- Date: 17–23 June
- Edition: 4th
- Category: World Series
- Draw: 32S / 16D
- Prize money: $875,000
- Surface: Grass / outdoors
- Location: Halle, Germany
- Venue: Gerry Weber Stadion

Champions

Singles
- Nicklas Kulti

Doubles
- Byron Black / Grant Connell
- ← 1995 · Gerry Weber Open · 1997 →

= 1996 Gerry Weber Open =

The 1996 Gerry Weber Open was a men's tennis tournament played on outdoor grass courts at the Gerry Weber Stadion in Halle, North Rhine-Westphalia in Germany and was part of the World Series of the 1996 ATP Tour.
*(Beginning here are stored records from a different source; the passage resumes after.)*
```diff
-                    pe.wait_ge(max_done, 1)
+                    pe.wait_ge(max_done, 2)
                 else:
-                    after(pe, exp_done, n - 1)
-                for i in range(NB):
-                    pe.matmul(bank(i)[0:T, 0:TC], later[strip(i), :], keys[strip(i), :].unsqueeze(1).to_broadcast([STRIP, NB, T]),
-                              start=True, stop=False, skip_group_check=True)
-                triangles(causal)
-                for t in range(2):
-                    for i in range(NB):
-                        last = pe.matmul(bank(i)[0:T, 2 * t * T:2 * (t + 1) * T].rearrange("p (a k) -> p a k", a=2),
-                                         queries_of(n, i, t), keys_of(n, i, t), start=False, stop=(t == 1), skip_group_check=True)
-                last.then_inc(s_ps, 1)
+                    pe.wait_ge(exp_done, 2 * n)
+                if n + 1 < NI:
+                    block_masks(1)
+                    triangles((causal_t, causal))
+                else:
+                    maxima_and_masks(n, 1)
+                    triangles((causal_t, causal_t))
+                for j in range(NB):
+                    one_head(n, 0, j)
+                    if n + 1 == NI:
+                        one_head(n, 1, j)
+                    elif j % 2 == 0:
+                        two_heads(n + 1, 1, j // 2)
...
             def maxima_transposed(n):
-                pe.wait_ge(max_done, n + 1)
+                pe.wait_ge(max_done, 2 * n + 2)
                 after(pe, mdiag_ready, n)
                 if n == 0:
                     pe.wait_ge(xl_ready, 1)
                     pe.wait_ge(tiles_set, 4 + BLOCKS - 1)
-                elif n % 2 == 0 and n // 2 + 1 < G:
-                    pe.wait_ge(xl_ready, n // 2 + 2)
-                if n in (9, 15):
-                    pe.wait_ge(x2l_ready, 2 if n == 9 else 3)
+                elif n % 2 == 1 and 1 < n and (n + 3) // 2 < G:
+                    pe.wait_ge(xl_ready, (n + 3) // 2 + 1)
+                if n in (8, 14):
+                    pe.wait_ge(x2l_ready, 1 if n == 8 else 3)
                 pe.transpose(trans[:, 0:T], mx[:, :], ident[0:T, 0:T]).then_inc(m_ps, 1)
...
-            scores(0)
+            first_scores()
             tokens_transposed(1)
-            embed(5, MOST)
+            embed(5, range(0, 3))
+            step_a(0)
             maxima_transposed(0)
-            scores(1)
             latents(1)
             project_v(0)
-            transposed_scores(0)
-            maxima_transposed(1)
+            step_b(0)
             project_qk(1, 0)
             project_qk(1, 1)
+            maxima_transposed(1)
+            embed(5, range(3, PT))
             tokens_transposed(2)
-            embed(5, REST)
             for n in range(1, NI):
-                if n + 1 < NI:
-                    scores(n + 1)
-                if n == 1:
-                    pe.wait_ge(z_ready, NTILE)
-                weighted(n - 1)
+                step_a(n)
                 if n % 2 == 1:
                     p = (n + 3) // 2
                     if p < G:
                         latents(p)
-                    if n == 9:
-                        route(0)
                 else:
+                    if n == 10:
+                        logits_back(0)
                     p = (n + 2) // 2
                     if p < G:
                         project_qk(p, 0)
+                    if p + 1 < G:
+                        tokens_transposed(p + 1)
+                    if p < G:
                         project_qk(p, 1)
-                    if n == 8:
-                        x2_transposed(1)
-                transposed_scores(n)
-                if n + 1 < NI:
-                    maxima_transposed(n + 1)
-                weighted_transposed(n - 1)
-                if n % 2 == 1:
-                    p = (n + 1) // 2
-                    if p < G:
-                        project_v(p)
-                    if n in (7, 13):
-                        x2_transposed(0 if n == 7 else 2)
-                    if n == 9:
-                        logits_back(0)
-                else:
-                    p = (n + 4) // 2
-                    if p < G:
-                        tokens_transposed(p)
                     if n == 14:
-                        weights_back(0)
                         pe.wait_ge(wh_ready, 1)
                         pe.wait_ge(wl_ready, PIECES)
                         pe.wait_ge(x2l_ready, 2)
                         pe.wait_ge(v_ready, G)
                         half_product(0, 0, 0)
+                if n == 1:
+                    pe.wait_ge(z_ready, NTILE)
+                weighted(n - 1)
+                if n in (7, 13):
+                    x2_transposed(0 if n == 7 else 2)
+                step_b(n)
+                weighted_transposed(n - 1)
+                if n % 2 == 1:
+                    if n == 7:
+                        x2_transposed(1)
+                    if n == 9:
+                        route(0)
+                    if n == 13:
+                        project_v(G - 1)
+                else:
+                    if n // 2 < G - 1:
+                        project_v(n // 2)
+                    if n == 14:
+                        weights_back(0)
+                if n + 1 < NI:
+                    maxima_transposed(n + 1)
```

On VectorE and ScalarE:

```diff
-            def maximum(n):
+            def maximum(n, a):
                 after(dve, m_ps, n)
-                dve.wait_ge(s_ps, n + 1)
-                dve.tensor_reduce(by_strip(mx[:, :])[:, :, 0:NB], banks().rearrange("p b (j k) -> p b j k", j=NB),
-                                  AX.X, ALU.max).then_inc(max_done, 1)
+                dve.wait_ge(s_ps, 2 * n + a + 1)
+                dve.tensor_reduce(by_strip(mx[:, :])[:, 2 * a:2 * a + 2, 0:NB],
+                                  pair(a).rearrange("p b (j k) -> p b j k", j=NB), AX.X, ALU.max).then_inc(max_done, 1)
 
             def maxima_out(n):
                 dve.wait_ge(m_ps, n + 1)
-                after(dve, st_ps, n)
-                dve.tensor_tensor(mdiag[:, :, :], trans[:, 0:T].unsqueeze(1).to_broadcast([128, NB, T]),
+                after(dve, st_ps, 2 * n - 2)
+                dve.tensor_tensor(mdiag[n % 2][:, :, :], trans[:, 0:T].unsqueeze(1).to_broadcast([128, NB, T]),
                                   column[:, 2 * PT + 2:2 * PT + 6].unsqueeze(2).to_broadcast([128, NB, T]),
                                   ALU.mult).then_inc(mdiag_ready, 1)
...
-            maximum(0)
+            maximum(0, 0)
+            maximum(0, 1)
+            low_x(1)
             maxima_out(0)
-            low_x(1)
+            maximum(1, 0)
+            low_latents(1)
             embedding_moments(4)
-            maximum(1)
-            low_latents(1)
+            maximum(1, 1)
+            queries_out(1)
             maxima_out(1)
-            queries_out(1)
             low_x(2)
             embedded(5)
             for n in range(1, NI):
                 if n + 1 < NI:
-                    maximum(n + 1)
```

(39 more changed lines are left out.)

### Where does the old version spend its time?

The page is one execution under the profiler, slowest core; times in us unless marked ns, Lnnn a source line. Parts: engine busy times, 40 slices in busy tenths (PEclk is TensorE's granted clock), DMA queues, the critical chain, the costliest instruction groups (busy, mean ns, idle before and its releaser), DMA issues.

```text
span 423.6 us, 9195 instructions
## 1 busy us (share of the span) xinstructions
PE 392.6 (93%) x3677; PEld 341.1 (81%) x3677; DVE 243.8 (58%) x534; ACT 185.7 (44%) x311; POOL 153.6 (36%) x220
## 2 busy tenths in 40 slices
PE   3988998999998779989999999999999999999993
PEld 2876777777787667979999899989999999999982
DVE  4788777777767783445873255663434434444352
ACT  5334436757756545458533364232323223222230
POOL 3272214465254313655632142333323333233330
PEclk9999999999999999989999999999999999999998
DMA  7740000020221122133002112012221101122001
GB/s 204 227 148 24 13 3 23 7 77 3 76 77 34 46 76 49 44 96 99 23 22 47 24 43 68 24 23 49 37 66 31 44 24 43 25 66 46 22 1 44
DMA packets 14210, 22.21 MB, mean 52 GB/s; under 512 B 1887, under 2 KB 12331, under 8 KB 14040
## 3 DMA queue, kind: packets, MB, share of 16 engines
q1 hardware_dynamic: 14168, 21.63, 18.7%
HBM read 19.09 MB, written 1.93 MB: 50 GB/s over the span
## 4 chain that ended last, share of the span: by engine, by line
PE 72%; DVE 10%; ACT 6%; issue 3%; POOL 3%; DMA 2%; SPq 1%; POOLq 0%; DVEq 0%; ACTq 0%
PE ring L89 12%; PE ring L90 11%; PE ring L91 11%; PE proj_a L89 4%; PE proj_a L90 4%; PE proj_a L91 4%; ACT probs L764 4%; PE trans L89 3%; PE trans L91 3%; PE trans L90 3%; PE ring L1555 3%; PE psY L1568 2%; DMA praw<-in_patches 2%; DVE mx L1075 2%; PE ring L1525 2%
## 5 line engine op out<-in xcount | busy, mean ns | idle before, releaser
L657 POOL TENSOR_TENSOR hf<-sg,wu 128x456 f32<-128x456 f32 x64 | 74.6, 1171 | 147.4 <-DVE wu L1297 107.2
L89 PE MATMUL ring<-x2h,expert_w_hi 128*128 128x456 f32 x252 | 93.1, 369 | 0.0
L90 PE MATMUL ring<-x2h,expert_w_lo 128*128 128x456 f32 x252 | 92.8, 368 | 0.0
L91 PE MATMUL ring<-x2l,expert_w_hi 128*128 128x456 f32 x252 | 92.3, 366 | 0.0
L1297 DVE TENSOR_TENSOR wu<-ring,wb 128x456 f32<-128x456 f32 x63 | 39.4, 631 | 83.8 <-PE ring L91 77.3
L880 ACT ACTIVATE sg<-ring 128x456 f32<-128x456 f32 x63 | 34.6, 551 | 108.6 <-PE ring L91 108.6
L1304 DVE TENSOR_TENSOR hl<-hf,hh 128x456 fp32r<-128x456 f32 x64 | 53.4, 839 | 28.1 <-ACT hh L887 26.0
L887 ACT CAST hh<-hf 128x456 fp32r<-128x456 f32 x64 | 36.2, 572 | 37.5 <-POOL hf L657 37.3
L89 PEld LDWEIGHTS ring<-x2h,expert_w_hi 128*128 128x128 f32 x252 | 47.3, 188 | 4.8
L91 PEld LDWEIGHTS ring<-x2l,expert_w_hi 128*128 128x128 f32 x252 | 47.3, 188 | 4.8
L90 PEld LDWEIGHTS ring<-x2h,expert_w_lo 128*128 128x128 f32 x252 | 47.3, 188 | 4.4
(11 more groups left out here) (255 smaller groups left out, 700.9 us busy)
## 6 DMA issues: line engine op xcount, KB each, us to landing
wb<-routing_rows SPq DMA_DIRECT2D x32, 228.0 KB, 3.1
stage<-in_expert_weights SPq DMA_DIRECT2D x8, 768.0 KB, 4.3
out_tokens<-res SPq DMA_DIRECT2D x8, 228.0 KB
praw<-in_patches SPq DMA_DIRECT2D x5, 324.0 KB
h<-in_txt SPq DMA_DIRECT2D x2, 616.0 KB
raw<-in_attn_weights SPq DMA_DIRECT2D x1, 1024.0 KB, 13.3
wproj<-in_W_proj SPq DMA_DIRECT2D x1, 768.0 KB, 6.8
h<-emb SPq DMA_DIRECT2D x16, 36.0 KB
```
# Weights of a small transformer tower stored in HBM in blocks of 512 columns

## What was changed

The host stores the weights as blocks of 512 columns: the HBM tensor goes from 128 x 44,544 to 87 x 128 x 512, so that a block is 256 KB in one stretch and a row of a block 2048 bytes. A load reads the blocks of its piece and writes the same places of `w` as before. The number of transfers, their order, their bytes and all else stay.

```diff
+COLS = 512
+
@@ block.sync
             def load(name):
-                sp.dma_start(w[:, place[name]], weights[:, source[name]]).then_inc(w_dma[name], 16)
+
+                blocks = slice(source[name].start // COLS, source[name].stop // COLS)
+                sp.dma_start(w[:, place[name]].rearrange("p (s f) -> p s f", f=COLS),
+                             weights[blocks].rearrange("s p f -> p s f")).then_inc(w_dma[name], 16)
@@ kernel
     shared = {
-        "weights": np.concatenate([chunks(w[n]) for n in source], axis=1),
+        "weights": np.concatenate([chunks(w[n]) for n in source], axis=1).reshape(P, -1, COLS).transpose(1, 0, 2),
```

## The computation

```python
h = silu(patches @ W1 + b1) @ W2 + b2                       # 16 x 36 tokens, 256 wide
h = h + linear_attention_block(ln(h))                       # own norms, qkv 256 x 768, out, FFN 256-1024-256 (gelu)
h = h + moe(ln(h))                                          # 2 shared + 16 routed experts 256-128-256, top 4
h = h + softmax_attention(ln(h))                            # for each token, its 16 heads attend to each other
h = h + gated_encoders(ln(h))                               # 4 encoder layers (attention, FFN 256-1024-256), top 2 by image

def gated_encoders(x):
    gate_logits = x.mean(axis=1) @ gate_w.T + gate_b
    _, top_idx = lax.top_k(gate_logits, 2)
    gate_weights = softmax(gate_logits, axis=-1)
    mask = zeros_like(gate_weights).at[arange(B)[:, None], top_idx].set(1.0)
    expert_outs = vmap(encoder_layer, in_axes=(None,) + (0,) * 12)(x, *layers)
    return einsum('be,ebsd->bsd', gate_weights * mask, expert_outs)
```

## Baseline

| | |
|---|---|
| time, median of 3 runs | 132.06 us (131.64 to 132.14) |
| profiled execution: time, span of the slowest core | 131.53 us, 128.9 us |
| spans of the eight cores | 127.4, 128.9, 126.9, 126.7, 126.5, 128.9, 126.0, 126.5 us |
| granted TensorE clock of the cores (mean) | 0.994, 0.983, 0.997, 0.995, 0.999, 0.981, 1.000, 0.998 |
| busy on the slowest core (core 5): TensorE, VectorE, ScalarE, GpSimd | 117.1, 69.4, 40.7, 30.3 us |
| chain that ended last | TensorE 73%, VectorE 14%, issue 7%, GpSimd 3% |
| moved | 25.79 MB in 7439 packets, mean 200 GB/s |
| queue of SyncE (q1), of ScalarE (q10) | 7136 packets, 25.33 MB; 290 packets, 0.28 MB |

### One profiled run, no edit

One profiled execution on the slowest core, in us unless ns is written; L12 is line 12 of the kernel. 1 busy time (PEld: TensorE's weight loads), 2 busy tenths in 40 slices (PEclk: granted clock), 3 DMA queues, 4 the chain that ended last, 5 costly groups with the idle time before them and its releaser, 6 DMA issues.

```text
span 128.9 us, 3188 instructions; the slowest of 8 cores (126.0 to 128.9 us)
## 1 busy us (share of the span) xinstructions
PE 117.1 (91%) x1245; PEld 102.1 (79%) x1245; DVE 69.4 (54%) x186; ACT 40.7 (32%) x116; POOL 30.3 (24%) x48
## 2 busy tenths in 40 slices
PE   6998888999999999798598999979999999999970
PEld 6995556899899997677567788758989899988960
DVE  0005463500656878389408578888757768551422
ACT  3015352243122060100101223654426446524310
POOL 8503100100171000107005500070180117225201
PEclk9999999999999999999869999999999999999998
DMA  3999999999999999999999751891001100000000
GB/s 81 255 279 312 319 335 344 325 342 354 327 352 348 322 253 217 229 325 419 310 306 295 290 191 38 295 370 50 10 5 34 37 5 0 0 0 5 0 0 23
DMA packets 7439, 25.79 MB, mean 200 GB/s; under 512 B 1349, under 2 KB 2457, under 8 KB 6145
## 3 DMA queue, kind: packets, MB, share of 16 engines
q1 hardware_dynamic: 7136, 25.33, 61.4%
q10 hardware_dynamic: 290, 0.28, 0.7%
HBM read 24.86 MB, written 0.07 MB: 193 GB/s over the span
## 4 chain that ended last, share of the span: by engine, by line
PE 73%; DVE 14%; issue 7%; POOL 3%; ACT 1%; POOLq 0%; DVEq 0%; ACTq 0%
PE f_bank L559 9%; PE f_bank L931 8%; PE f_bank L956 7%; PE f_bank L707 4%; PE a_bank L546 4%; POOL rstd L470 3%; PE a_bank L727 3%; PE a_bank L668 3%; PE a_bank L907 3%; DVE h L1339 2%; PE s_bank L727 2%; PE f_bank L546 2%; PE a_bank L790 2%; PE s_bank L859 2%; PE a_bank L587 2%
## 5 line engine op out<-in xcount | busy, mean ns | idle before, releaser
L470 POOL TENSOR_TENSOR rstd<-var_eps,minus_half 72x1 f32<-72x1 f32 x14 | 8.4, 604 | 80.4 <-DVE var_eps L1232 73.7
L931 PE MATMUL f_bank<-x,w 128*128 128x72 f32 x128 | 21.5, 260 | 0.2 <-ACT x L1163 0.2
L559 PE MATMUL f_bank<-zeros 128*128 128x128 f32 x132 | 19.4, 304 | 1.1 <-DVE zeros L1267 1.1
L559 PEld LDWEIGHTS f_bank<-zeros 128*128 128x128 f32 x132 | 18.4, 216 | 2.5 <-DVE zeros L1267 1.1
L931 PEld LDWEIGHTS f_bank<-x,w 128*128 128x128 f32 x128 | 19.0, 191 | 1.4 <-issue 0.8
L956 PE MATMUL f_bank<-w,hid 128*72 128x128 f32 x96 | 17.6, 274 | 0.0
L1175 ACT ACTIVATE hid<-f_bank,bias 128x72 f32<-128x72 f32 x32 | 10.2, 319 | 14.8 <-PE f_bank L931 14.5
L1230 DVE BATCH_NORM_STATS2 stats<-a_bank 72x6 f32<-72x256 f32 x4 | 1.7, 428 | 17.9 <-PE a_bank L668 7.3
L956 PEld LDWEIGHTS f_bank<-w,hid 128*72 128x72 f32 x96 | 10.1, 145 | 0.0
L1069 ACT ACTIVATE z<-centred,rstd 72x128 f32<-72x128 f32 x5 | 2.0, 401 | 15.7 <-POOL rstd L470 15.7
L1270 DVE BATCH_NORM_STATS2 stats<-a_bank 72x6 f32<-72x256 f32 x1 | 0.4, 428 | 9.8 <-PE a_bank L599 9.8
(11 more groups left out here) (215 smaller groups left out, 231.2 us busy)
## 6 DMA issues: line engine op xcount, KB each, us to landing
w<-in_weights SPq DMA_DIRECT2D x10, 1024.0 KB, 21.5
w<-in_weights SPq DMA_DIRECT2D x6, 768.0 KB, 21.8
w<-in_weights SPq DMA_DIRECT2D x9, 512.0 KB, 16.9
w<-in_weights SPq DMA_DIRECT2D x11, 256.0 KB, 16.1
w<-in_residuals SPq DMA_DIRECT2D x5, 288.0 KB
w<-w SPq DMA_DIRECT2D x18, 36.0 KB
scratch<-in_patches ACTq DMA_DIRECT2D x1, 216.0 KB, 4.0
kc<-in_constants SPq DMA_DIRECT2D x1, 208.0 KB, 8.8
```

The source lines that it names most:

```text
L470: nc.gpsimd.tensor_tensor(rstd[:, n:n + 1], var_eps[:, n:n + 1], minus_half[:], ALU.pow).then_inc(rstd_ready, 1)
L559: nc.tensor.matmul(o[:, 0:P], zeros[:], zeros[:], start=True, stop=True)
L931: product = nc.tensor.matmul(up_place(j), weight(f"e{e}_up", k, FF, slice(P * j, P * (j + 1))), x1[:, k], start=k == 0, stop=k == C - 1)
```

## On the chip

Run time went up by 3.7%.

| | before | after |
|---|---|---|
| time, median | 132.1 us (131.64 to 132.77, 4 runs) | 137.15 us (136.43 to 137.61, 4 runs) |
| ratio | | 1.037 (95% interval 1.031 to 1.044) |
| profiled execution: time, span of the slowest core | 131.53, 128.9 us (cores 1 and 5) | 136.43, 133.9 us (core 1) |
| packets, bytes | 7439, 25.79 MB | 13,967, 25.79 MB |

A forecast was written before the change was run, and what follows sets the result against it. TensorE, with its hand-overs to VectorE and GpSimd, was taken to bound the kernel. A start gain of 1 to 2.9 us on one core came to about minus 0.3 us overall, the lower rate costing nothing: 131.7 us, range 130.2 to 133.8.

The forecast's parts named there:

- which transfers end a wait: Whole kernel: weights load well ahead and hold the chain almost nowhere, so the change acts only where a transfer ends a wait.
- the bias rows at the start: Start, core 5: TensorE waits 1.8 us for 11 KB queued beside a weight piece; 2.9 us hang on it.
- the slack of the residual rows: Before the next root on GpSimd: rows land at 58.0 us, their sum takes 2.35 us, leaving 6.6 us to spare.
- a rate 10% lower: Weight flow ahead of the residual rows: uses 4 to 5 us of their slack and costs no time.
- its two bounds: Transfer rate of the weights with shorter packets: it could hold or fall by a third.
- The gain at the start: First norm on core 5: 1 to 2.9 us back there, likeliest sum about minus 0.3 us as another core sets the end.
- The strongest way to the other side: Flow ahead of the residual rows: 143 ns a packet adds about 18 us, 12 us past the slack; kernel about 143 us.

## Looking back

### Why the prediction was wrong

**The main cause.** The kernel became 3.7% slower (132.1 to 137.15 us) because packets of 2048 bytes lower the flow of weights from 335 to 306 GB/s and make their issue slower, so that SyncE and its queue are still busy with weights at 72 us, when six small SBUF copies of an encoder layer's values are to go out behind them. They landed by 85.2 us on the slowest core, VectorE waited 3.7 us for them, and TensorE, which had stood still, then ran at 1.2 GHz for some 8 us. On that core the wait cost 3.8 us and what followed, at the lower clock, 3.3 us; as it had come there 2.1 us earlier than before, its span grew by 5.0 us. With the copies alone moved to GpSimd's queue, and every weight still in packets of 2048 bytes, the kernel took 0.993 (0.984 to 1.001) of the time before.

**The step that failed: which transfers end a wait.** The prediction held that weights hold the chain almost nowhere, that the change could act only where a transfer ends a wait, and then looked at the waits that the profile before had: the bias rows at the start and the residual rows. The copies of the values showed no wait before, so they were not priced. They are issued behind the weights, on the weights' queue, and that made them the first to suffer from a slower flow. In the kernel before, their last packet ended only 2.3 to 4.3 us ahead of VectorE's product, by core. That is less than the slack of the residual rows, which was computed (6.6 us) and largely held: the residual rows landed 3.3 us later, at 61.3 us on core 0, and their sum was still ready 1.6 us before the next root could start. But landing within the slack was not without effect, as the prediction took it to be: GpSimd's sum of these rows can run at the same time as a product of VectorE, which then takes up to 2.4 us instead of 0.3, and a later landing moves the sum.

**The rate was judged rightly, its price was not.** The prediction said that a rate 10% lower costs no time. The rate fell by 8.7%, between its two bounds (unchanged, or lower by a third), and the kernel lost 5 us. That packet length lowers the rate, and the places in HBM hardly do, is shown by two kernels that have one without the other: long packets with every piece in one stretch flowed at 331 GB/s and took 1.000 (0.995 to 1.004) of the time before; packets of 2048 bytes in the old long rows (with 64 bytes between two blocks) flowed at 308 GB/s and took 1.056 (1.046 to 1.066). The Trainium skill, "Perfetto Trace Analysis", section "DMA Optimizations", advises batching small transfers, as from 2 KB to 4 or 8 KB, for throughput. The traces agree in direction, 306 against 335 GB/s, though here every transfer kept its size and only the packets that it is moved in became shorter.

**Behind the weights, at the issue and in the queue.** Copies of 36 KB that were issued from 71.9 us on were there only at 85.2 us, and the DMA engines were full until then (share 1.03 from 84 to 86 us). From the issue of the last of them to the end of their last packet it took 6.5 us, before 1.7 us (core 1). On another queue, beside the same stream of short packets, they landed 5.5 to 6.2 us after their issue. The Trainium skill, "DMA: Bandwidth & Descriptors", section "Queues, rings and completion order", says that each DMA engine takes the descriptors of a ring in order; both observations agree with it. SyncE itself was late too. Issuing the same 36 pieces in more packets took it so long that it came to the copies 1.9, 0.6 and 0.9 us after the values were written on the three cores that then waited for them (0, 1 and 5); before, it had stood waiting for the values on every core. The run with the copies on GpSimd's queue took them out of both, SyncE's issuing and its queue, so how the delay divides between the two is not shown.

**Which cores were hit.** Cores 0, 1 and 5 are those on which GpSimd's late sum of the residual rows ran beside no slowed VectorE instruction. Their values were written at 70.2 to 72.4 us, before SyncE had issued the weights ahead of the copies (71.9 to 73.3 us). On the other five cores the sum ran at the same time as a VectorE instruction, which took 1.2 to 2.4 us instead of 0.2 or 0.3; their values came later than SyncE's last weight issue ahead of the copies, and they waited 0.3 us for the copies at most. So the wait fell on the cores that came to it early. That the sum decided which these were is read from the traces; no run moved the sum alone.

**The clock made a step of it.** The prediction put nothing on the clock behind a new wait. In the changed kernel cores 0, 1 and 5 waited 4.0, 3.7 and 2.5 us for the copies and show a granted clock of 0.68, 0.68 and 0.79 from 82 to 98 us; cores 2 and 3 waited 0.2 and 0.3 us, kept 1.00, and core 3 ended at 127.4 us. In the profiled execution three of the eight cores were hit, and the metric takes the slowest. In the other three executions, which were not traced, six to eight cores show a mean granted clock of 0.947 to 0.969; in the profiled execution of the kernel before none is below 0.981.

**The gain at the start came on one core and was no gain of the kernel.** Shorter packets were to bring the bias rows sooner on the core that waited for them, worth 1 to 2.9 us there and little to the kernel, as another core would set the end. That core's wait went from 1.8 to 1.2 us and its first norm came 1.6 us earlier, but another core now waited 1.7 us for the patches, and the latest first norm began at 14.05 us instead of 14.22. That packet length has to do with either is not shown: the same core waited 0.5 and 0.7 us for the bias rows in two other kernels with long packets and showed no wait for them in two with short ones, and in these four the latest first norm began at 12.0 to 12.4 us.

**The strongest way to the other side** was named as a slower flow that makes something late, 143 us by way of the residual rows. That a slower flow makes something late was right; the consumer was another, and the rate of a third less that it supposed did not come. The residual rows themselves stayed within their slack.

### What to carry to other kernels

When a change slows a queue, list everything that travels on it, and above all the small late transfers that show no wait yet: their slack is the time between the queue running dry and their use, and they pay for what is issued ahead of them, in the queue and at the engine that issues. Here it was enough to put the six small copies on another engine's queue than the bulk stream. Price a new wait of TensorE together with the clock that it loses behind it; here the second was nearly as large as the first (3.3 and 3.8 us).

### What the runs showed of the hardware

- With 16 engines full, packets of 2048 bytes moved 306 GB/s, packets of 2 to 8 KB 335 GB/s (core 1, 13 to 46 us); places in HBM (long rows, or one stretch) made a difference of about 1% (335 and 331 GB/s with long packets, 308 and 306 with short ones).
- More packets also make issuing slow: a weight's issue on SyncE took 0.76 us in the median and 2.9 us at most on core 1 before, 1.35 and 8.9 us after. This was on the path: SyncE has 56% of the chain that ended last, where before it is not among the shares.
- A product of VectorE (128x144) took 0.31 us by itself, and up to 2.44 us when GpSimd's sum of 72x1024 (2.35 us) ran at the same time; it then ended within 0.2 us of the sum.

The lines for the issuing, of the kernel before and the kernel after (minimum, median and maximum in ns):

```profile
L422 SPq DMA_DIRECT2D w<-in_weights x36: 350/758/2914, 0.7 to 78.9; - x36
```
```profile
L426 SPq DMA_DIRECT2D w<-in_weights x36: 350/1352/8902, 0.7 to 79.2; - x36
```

It was the fourth edition of the tournament and was held from 17 June through 23 June 1996. Unseeded Nicklas Kulti won the singles title.

==Finals==

===Singles===

SWE Nicklas Kulti defeated RUS Yevgeny Kafelnikov 6–7^{(5–7)}, 6–3, 6–4
- It was Kulti's 1st singles title of the year and the 3rd and last of his career.

===Doubles===

ZIM Byron Black / CAN Grant Connell defeated RUS Yevgeny Kafelnikov / CZE Daniel Vacek 6–1, 7–5
- It was Black's 4th title of the year and the 15th of his career. It was Connell's 3rd title of the year and the 20th of his career.